• DATA EXTRACTS
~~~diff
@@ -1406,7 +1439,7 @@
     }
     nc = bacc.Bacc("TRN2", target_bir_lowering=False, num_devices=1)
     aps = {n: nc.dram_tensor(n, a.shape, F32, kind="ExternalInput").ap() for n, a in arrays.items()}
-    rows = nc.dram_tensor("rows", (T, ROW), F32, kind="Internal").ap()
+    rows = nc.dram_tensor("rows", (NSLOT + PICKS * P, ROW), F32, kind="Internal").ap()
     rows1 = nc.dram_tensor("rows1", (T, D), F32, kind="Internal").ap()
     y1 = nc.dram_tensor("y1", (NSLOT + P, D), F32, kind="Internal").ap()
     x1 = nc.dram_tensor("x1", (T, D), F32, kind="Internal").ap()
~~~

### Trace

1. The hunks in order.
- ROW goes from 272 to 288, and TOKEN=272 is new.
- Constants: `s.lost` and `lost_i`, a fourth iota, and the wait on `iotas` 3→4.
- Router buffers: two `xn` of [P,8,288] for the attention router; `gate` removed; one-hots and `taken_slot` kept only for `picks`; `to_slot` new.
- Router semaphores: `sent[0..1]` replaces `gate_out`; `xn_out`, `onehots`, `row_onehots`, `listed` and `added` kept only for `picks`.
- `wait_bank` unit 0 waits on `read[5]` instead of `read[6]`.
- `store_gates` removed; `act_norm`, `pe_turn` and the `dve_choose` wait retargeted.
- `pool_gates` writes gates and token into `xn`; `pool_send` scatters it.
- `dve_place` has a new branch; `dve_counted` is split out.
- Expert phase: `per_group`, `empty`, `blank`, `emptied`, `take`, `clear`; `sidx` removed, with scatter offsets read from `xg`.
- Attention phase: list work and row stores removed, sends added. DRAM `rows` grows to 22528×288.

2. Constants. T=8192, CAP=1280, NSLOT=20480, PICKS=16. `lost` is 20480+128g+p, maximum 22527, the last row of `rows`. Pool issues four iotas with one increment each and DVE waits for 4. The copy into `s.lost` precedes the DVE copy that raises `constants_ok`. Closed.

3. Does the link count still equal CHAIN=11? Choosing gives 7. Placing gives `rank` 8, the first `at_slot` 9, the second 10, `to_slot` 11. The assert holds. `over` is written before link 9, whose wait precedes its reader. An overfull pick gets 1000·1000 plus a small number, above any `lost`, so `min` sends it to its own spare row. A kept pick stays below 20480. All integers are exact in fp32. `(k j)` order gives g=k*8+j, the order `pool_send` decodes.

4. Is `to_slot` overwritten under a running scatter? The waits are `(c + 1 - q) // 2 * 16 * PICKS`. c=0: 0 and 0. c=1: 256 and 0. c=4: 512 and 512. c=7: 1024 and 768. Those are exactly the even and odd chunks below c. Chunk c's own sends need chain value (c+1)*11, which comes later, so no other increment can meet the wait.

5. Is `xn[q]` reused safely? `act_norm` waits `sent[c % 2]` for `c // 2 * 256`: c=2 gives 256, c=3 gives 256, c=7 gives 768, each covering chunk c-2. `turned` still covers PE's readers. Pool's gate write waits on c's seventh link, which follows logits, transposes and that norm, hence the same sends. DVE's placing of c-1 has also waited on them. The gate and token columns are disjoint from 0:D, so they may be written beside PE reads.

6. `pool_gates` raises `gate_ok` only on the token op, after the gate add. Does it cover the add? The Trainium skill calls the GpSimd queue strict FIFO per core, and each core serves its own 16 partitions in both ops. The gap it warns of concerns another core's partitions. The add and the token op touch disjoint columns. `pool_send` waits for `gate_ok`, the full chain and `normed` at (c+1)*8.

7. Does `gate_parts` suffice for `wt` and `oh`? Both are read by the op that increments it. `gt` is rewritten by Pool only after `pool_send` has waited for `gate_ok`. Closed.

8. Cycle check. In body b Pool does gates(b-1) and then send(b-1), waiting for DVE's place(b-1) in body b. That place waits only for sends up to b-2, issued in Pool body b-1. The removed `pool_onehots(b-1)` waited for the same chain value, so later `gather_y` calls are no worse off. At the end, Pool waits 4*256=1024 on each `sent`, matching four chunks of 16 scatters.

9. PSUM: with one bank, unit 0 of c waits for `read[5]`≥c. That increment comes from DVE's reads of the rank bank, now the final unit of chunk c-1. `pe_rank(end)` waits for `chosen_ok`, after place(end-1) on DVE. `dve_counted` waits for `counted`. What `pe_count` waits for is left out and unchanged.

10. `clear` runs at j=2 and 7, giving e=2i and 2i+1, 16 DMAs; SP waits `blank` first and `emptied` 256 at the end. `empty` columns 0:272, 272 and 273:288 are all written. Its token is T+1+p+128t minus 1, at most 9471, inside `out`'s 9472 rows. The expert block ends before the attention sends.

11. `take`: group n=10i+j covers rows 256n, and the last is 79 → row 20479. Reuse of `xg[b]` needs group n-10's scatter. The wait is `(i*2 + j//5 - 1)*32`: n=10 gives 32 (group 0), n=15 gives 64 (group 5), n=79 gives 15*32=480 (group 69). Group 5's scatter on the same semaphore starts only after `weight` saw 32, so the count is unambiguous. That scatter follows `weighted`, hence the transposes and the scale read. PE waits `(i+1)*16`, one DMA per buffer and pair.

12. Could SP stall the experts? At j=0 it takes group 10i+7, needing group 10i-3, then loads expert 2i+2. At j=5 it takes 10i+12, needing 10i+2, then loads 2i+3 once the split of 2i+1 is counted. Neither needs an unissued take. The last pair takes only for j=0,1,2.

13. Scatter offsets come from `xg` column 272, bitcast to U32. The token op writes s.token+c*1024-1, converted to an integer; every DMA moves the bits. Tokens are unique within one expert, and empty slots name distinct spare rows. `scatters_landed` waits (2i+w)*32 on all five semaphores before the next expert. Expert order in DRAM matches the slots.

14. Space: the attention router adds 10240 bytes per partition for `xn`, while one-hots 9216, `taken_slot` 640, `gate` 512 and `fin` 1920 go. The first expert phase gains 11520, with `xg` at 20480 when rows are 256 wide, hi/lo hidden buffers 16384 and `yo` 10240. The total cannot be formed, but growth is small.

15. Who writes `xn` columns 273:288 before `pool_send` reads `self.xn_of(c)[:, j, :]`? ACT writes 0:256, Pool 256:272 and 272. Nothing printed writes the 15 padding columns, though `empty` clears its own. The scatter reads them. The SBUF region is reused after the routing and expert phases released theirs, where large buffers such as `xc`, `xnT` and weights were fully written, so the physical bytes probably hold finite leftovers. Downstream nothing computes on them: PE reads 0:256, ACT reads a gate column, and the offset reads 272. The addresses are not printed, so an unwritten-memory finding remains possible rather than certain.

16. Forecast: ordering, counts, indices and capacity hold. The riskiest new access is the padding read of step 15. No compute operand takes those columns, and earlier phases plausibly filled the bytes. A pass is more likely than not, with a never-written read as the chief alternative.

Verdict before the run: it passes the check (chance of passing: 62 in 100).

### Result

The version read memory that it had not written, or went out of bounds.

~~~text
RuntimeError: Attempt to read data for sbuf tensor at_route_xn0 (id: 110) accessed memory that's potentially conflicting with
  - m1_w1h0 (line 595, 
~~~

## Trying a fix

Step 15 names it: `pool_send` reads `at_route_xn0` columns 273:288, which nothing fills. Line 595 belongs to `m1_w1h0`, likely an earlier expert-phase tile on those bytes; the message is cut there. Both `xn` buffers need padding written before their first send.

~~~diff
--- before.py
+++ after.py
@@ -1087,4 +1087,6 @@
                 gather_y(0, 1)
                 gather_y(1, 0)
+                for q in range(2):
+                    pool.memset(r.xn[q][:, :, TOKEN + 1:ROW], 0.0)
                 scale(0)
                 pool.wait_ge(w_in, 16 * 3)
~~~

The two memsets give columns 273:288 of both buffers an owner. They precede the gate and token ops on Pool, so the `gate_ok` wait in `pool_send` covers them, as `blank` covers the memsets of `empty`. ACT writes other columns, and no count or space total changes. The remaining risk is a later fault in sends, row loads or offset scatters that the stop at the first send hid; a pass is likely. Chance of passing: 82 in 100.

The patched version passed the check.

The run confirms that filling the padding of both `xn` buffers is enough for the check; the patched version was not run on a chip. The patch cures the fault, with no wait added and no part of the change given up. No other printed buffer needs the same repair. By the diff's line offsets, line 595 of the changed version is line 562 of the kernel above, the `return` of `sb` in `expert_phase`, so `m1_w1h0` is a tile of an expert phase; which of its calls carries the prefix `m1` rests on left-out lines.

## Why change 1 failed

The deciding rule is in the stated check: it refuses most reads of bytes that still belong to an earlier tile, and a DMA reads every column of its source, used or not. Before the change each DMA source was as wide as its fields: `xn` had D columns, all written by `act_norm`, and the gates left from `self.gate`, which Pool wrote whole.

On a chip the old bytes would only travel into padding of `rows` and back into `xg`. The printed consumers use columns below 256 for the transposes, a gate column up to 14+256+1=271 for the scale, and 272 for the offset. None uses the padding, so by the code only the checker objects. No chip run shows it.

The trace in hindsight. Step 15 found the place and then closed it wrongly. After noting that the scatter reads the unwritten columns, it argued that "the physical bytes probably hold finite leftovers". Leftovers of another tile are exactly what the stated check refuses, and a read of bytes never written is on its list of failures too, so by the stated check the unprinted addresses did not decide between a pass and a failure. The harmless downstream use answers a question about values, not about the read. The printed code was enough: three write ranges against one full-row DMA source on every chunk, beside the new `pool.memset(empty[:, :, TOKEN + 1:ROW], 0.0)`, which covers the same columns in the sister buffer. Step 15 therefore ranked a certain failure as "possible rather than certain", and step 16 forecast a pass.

• TASK TO COMPLETE
Lines from the top of the data above through the line containing "- Router buffers: two" must be repeated exactly. All other lines stay out.

• RESPONSE TO THE EXERCISE
~~~diff
@@ -1406,7 +1439,7 @@
     }
     nc = bacc.Bacc("TRN2", target_bir_lowering=False, num_devices=1)
     aps = {n: nc.dram_tensor(n, a.shape, F32, kind="ExternalInput").ap() for n, a in arrays.items()}
-    rows = nc.dram_tensor("rows", (T, ROW), F32, kind="Internal").ap()
+    rows = nc.dram_tensor("rows", (NSLOT + PICKS * P, ROW), F32, kind="Internal").ap()
     rows1 = nc.dram_tensor("rows1", (T, D), F32, kind="Internal").ap()
     y1 = nc.dram_tensor("y1", (NSLOT + P, D), F32, kind="Internal").ap()
     x1 = nc.dram_tensor("x1", (T, D), F32, kind="Internal").ap()
~~~

### Trace

1. The hunks in order.
- ROW goes from 272 to 288, and TOKEN=272 is new.
- Constants: `s.lost` and `lost_i`, a fourth iota, and the wait on `iotas` 3→4.
- Router buffers: two `xn` of [P,8,288] for the attention router; `gate` removed; one-hots and `taken_slot` kept only for `picks`; `to_slot` new.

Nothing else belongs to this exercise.